A 2.70 kg box is moving to the right with speed 9.50 m/s on a horizontal, frictionless surface. At t = 0 a horizontal force is applied to the box. The force is directed to the left and has magnitude F(t)=( 6.00 N/s2 )t2
What distance does the box move from its position at t=0 before its speed is reduced to zero?
F = ma
vf^2 = vi^2 + 2ad
xf = xi + vit + .5axt^2
The Attempt at a Solution
So i am confused about this F(t) = 6.00(n/s2)t^2
I've read solutions to problems similar to this where they say to integrate to get a velocity equation and then solve for v=0.
So I did that:
v=(6t^3)/3 + C, and plugged in my initial velocity, 9.50 m/s as C. I am not sure why but I saw someone do this in the solutions I looked at.
From this I solved for time and got 1.68s.
Then I used Newton's 2nd Law .
F = ma = 6.00t^2. I didn't include weight and normal force because the object is only moving along the x axis.
ma = 6.00t^2
a = 6.272m/s^2
Now that I have acceleration, initial velocity, initial position, and time, I use my kinematic equation to find the final position where Vf is 0.

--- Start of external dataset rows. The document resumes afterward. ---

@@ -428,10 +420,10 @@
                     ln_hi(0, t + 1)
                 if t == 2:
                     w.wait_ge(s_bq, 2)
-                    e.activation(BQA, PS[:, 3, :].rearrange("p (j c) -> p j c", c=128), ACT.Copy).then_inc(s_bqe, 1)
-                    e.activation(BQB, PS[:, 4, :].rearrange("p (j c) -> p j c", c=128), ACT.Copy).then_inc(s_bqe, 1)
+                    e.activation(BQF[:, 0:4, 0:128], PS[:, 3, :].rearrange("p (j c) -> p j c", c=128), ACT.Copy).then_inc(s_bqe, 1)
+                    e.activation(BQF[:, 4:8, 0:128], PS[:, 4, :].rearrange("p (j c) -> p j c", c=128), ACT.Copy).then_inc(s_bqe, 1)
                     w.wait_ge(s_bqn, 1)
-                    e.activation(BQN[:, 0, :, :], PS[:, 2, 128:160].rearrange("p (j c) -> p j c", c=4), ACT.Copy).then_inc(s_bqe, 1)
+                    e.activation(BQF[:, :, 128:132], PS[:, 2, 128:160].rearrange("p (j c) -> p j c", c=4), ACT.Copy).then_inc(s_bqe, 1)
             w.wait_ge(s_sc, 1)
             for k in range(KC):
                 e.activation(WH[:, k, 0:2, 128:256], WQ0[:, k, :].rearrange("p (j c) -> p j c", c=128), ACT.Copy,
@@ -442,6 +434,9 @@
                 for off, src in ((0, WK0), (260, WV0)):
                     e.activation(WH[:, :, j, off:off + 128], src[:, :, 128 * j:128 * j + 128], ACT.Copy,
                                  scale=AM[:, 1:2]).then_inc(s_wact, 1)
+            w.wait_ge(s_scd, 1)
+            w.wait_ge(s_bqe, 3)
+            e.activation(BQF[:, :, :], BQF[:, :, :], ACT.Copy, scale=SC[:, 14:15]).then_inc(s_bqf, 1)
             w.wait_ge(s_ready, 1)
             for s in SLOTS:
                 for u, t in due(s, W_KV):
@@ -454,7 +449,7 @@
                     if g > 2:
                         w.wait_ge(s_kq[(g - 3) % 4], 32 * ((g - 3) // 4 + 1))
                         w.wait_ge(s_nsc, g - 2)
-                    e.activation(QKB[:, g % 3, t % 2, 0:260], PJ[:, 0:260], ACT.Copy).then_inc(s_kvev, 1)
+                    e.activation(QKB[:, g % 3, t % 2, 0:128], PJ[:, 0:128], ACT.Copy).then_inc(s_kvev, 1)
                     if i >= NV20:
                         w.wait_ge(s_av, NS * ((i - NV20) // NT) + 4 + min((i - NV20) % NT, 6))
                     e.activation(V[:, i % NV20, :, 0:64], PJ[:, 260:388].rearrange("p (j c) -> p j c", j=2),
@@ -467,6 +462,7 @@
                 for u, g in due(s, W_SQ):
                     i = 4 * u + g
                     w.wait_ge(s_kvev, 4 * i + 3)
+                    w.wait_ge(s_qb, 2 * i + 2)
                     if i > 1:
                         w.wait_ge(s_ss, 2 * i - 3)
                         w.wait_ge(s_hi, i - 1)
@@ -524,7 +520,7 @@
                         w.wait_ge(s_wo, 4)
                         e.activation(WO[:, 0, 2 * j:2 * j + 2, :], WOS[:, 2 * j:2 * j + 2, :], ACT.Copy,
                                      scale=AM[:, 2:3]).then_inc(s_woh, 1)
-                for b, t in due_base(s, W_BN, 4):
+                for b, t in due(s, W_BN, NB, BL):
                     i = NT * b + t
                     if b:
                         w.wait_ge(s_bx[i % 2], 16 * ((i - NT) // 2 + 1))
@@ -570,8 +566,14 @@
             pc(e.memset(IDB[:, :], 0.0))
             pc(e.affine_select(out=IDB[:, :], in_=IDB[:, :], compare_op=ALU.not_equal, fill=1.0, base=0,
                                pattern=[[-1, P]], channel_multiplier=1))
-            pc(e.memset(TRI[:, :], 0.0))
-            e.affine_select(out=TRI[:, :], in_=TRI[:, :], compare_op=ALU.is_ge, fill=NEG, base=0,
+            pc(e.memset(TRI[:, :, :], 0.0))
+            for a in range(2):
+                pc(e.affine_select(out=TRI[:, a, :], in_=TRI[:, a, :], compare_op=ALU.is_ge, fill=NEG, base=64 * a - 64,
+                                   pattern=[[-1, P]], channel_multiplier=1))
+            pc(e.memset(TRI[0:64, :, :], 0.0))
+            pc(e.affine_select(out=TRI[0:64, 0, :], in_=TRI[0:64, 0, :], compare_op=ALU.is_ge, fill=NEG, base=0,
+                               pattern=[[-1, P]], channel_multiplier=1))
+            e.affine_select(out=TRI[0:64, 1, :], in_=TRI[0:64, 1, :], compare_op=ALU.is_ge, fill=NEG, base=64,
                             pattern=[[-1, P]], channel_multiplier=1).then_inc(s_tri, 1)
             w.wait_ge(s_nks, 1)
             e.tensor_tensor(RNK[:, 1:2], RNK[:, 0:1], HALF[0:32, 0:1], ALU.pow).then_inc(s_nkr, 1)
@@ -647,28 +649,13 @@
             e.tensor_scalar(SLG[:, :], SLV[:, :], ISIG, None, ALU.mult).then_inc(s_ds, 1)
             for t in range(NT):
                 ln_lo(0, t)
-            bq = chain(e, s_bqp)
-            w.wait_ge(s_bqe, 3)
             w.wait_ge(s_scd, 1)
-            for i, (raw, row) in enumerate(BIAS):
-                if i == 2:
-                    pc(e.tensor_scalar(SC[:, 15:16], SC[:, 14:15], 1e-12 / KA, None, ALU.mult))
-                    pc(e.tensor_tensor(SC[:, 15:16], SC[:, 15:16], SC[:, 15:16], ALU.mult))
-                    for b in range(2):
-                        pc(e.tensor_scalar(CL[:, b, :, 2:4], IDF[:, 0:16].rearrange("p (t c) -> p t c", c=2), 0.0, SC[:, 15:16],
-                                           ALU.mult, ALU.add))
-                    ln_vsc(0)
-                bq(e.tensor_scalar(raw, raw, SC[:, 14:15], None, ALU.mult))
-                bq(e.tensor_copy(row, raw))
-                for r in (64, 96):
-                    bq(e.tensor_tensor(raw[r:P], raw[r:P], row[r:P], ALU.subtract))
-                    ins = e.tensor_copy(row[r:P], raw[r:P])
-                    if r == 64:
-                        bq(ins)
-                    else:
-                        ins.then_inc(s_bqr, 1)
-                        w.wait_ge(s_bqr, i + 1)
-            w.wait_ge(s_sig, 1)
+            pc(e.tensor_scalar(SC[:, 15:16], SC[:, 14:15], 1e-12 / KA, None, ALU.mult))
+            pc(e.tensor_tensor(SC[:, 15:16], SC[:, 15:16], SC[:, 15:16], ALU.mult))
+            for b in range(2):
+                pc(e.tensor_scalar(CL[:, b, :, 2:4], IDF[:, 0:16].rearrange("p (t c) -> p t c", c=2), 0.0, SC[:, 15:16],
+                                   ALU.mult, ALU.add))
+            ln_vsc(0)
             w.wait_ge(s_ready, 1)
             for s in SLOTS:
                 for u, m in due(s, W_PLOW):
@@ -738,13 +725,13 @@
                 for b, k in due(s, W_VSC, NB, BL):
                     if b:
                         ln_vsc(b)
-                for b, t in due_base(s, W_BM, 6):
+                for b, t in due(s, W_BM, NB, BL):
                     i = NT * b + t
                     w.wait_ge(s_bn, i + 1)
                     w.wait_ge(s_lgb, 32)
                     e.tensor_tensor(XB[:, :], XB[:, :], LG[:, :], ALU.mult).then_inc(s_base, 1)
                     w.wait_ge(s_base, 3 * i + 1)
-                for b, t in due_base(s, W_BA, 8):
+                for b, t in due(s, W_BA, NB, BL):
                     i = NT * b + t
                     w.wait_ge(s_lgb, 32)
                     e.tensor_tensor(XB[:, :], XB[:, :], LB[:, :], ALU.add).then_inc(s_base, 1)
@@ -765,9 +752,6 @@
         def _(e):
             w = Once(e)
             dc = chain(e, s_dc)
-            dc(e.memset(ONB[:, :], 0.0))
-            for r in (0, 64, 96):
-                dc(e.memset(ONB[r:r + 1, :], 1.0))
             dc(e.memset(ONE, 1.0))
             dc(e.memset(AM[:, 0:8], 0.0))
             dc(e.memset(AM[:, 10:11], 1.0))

xf = 0 + 9.5(1.68) + .5(6.272)(1.68^2)
xf= 15.96 + 8.85
xf = 24.8m
This is wrong. The parts where I am very confused are interpreting what F(t) = 6.00(N/s2)t^2 means compared to F(t) = 6.00N. I am also confused with knowing how to determine what C is, but maybe I would understand that part if I understood the force function. Thank you for looking at this!